New CWCI research shows that compounded drugs accounted for a declining share of California workers’ compensation prescriptions last year following reforms intended to contain the use and associated costs of these drugs and changes in how they are billed, but despite this decline, compound drug reimbursements continued to account for a growing proportion of the workers’ compensation prescription dollar as the average amount paid for a compounded prescription jumped 68 percent.

Compounded drugs are created by combining, mixing or altering two or more ingredients into a customized medication for an individual patient in response to a licensed practitioner’s prescription. They are not evaluated for safety or efficacy by the U.S. Food & Drug Administration, which over the past several few years has become increasingly concerned about potential health and safety issues associated with these drugs. In workers’ compensation, most compounded drugs involve painkillers mixed into topical creams.

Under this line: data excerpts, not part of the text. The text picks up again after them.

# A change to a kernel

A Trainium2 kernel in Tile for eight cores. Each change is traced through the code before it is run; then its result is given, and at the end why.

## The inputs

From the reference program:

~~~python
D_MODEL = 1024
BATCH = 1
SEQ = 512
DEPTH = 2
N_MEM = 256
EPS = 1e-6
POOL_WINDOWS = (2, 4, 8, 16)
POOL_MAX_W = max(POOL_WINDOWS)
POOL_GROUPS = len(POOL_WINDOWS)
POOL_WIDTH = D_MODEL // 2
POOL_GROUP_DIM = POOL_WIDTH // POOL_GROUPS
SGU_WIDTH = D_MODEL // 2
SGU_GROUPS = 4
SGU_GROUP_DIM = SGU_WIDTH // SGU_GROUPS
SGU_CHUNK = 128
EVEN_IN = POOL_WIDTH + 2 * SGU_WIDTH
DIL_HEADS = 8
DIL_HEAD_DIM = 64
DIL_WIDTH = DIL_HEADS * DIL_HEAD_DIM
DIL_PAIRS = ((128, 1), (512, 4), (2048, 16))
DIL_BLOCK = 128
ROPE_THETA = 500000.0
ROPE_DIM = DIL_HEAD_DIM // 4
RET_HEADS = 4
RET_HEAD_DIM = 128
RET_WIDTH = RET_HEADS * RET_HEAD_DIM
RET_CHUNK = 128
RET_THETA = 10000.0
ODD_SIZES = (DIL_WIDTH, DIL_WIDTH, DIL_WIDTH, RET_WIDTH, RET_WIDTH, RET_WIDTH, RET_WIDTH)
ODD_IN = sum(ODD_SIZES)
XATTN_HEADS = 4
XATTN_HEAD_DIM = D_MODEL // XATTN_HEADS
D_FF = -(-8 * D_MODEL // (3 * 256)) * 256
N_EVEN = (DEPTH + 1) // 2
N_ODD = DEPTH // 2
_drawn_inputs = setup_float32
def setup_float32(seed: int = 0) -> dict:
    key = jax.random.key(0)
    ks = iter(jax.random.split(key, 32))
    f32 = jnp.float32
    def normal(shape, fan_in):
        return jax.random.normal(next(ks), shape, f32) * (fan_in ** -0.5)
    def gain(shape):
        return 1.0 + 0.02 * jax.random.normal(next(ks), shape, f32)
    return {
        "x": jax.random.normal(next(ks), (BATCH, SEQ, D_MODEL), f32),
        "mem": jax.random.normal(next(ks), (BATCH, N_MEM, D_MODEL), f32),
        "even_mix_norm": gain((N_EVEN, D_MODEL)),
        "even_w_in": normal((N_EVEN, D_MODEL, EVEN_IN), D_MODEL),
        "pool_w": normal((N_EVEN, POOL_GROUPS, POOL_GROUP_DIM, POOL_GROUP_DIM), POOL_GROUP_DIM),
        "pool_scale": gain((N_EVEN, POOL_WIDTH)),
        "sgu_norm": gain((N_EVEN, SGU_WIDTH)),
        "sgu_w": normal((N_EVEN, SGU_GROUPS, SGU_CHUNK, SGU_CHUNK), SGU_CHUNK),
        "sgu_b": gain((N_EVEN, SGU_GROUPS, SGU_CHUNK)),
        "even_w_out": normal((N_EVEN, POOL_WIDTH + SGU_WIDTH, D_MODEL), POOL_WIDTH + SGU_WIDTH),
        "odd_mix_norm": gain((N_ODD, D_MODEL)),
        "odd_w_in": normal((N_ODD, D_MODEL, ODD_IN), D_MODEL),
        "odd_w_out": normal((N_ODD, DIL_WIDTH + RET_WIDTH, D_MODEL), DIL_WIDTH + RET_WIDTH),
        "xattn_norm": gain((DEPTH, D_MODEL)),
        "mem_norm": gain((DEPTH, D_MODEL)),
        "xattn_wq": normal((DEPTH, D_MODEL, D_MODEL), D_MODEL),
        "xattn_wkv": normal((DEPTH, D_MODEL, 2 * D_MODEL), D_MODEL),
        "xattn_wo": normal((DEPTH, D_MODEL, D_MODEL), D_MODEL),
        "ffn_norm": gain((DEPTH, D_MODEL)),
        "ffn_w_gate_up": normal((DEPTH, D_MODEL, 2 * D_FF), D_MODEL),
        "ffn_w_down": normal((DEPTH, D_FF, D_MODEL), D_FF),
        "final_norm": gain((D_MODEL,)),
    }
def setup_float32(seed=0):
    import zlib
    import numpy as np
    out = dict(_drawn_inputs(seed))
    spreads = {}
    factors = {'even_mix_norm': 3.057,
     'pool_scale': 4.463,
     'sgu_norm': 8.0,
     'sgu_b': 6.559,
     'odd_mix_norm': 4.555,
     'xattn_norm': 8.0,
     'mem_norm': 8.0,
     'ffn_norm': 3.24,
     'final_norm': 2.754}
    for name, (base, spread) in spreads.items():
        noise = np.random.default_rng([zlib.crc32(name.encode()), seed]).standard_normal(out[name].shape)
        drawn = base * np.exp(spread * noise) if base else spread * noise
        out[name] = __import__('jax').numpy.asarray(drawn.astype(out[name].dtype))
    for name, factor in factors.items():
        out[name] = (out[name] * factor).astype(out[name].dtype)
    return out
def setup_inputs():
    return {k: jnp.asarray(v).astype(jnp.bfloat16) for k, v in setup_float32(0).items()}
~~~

In 2010, a CWCI study found that use of compounded drugs to treat injured workers began to increase sharply in 2007 when California adopted stricter price controls on high-priced repackaged drugs dispensed through physician offices. Rising utilization and payments, coupled with growing concerns over safety, prompted state lawmakers to enact AB 378, which effective January 1, 2012, tightened billing requirements for compound drugs dispensed to injured workers (including a requirement that they be billed at the ingredient level); established unit price controls to cap reimbursements; and added compounded drugs and pharmacy goods to the list of products that workers’ compensation physicians are prohibited from self-referring. In 2011, the state also adopted new workers’ compensation medical billing standards, establishing standard billing forms, required fields and code sets, supporting documentation, and transmission standards for paper bills submitted on or after October 15, 2011.

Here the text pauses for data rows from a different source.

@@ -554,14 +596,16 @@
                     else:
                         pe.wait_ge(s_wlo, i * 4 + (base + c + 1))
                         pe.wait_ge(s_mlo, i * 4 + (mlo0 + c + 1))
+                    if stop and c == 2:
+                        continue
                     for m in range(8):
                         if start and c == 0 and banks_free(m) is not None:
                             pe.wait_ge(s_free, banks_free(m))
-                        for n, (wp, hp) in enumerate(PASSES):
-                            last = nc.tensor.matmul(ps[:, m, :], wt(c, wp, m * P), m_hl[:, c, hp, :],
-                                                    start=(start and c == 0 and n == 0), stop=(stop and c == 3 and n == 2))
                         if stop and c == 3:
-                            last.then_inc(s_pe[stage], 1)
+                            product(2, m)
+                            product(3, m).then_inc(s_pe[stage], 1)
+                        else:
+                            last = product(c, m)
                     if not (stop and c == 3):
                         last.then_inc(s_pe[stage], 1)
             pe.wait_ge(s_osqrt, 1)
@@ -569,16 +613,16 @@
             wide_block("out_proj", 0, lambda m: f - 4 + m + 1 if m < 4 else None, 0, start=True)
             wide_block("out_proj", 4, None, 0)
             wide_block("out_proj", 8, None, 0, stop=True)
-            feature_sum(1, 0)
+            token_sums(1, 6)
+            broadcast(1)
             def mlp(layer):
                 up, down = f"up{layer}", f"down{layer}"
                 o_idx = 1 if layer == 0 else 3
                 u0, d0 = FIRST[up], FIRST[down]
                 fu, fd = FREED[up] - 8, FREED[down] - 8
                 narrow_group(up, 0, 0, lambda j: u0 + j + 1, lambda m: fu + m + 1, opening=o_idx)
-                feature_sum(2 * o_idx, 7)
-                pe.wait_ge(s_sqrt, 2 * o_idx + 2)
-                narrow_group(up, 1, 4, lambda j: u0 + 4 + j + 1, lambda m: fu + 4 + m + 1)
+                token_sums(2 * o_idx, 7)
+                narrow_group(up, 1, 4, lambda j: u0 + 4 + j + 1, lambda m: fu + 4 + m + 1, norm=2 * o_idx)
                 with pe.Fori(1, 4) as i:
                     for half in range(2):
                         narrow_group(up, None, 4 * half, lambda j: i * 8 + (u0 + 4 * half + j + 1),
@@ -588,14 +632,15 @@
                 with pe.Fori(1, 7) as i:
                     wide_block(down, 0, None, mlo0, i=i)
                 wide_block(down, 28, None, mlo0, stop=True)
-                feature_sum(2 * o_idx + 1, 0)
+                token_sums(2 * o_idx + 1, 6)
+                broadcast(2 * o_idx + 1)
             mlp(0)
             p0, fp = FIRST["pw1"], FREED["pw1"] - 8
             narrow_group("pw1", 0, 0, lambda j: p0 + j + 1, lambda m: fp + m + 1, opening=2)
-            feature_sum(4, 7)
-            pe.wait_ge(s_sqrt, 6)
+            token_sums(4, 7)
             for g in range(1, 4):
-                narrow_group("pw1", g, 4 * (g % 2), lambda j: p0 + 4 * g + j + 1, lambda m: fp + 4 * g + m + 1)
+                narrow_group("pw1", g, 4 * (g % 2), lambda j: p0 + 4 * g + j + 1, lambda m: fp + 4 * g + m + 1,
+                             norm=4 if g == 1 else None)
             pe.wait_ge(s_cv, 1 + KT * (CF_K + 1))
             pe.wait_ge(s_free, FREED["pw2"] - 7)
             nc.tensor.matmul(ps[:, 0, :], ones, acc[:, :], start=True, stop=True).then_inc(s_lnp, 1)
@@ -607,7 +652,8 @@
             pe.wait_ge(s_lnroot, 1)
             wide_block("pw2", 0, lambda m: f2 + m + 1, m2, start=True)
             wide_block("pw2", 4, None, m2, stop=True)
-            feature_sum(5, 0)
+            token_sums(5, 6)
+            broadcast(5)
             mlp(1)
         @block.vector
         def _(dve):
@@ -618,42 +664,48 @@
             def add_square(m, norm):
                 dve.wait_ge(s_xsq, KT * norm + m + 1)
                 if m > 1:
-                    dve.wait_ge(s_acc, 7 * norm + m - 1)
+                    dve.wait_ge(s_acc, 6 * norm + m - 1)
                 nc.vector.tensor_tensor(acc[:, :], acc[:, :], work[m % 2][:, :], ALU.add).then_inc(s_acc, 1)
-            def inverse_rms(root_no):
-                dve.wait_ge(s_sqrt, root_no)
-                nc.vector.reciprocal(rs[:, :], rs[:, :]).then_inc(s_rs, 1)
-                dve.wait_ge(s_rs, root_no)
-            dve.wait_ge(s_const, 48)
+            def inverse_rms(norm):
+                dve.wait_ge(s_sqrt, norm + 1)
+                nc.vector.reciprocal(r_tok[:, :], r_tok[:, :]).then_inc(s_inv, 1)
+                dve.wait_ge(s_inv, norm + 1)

To measure compound drug trends in the aftermath these changes, the study’s authors examined data from a sample of 586,575 California workers’ compensation prescriptions from two time periods: those filled in the first six months of 2011, prior to the changes, and from the first six months of 2012, following the changes. Comparing the data from these two periods, the authors found that following the implementation of AB 378, compounded drugs fell from 3.1 to 2.0 percent of the workers’ compensation prescriptions (a relative decline of 36.7 percent) but at the same time, compounded drug payments continued to grow, increasing from 11.6 percent of the payments in the 2011 sample to 12.6 percent of the payments in the in the 2012, as the average amount paid for compounded medications rose 68.2 percent, from $460 in the 2011 sample to $774 in the 2012 sample.

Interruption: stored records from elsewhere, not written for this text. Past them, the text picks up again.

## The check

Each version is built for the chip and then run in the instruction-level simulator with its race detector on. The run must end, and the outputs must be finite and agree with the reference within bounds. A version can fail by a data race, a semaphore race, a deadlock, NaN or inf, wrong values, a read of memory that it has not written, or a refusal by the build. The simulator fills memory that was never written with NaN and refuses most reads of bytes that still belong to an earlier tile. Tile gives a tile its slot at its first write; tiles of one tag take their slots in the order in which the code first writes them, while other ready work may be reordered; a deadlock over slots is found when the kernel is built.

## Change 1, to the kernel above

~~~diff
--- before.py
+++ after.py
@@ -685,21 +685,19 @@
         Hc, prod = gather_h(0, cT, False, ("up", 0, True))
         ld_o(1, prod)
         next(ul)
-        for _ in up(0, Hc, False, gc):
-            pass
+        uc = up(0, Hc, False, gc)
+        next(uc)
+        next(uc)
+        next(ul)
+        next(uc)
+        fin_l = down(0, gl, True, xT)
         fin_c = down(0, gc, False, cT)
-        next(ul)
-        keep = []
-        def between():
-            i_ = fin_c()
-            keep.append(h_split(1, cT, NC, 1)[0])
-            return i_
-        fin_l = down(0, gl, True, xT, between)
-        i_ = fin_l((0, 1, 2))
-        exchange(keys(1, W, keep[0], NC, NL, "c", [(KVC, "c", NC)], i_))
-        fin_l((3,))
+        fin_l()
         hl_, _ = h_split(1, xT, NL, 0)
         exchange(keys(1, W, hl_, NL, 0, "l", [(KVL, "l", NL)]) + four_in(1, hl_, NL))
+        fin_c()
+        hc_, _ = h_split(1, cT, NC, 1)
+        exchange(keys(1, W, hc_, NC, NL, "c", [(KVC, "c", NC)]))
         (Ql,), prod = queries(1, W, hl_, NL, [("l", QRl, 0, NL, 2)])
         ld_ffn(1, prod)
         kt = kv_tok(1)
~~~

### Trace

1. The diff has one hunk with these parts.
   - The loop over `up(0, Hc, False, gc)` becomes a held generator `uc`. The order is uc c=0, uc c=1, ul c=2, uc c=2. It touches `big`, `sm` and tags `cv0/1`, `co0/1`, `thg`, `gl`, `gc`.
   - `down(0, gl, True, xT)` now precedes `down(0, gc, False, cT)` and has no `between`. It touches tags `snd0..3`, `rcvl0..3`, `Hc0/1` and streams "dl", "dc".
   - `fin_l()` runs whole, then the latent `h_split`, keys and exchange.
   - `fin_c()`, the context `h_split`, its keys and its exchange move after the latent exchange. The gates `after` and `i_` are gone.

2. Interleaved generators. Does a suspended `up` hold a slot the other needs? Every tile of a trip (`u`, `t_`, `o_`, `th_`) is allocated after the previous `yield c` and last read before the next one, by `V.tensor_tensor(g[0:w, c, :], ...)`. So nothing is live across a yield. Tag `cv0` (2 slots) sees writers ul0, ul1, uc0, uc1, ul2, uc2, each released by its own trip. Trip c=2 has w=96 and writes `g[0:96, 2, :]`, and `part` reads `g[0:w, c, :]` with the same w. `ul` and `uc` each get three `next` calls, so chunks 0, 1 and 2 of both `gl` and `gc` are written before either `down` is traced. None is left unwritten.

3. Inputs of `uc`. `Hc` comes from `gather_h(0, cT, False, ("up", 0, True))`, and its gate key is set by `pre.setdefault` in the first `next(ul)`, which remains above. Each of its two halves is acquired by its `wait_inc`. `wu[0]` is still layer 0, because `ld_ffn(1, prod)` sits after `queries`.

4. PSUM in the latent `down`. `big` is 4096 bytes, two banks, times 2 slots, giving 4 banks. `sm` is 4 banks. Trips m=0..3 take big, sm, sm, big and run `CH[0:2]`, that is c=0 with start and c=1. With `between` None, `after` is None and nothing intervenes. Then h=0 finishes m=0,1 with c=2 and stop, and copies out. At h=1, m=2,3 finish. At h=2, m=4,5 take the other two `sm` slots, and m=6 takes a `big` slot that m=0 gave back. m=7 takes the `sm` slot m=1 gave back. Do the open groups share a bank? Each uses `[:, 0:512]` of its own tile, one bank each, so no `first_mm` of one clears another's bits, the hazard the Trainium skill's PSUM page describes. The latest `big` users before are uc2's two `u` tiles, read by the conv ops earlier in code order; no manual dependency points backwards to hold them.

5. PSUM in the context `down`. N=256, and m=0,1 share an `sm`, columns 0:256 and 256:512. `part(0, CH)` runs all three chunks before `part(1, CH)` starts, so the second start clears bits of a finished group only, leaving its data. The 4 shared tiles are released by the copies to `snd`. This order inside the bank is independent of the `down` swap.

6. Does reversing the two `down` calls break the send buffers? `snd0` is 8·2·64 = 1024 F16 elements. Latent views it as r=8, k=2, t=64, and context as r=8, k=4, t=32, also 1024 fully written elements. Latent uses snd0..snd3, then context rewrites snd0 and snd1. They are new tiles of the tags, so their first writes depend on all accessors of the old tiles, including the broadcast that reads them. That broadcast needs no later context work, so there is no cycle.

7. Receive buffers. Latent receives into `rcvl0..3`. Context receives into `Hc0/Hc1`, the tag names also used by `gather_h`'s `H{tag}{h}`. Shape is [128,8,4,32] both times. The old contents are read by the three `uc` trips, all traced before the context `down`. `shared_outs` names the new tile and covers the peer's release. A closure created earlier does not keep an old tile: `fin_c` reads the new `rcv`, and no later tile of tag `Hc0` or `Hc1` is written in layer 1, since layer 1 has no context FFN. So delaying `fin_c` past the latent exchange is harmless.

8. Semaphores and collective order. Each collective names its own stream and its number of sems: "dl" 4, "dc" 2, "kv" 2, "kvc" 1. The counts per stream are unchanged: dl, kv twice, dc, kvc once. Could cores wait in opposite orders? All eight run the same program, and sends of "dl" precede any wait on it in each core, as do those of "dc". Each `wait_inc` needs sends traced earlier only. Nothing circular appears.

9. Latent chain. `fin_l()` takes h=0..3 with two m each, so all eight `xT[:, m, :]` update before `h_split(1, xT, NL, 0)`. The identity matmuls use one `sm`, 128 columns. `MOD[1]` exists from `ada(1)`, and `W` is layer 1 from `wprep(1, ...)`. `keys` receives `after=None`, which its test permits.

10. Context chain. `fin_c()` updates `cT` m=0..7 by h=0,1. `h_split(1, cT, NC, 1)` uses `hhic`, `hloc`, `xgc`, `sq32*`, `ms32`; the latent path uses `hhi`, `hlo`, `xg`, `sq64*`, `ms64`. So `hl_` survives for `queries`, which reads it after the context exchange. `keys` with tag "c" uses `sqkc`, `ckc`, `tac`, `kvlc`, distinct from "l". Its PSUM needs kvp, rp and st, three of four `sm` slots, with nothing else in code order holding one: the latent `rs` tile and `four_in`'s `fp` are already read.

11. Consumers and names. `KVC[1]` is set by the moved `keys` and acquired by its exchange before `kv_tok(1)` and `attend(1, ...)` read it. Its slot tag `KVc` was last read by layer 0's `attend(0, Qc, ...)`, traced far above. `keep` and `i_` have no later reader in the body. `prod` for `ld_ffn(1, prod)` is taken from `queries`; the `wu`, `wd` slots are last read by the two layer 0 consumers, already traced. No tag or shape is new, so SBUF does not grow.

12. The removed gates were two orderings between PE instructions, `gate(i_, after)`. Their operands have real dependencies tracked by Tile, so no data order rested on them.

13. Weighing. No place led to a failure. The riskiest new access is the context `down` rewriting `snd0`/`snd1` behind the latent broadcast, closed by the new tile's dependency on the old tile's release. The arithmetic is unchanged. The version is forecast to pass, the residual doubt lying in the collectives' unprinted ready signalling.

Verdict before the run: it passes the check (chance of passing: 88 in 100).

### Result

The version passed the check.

A comparison of the 2011 and 2012 data at the ingredient level traced the recent increase in compounded drug payments to a shift toward compounded prescriptions containing a larger number of ingredients (13.1 percent more ingredients in the 2012 compounds) and more costly ingredients (the average cost per ingredient jumped 48.7 percent). In addition, compounds contained greater quantities per ingredient (the average amount of each ingredient rose 25.5 percent) with a marginal 3.5 percent decrease in the average days’ supply per compounded prescription, which is often indicative of higher potency formulations. Without increased federal oversight of drug compounding, and/or mandatory independent clinical trials to confirm the safety and efficacy of compounded drugs, these findings suggest that unit price controls alone, without stricter utilization controls such as Medicare’s ban on non-FDA approved medications or the adoption of a pharmaceutical formulary, are not enough to contain the growth of compounded drug costs in workers’ compensation.

The Institute has published additional details on the study, including background information, data tables and an appendix showing the 2011 and 2012 distributions of the most frequently used compounded drug ingredients, in a CWCI Research Note, “Current Trends in Compound Drug Utilization and Cost.” The report is posted in the Research section of the Institute’s website, www.cwci.org.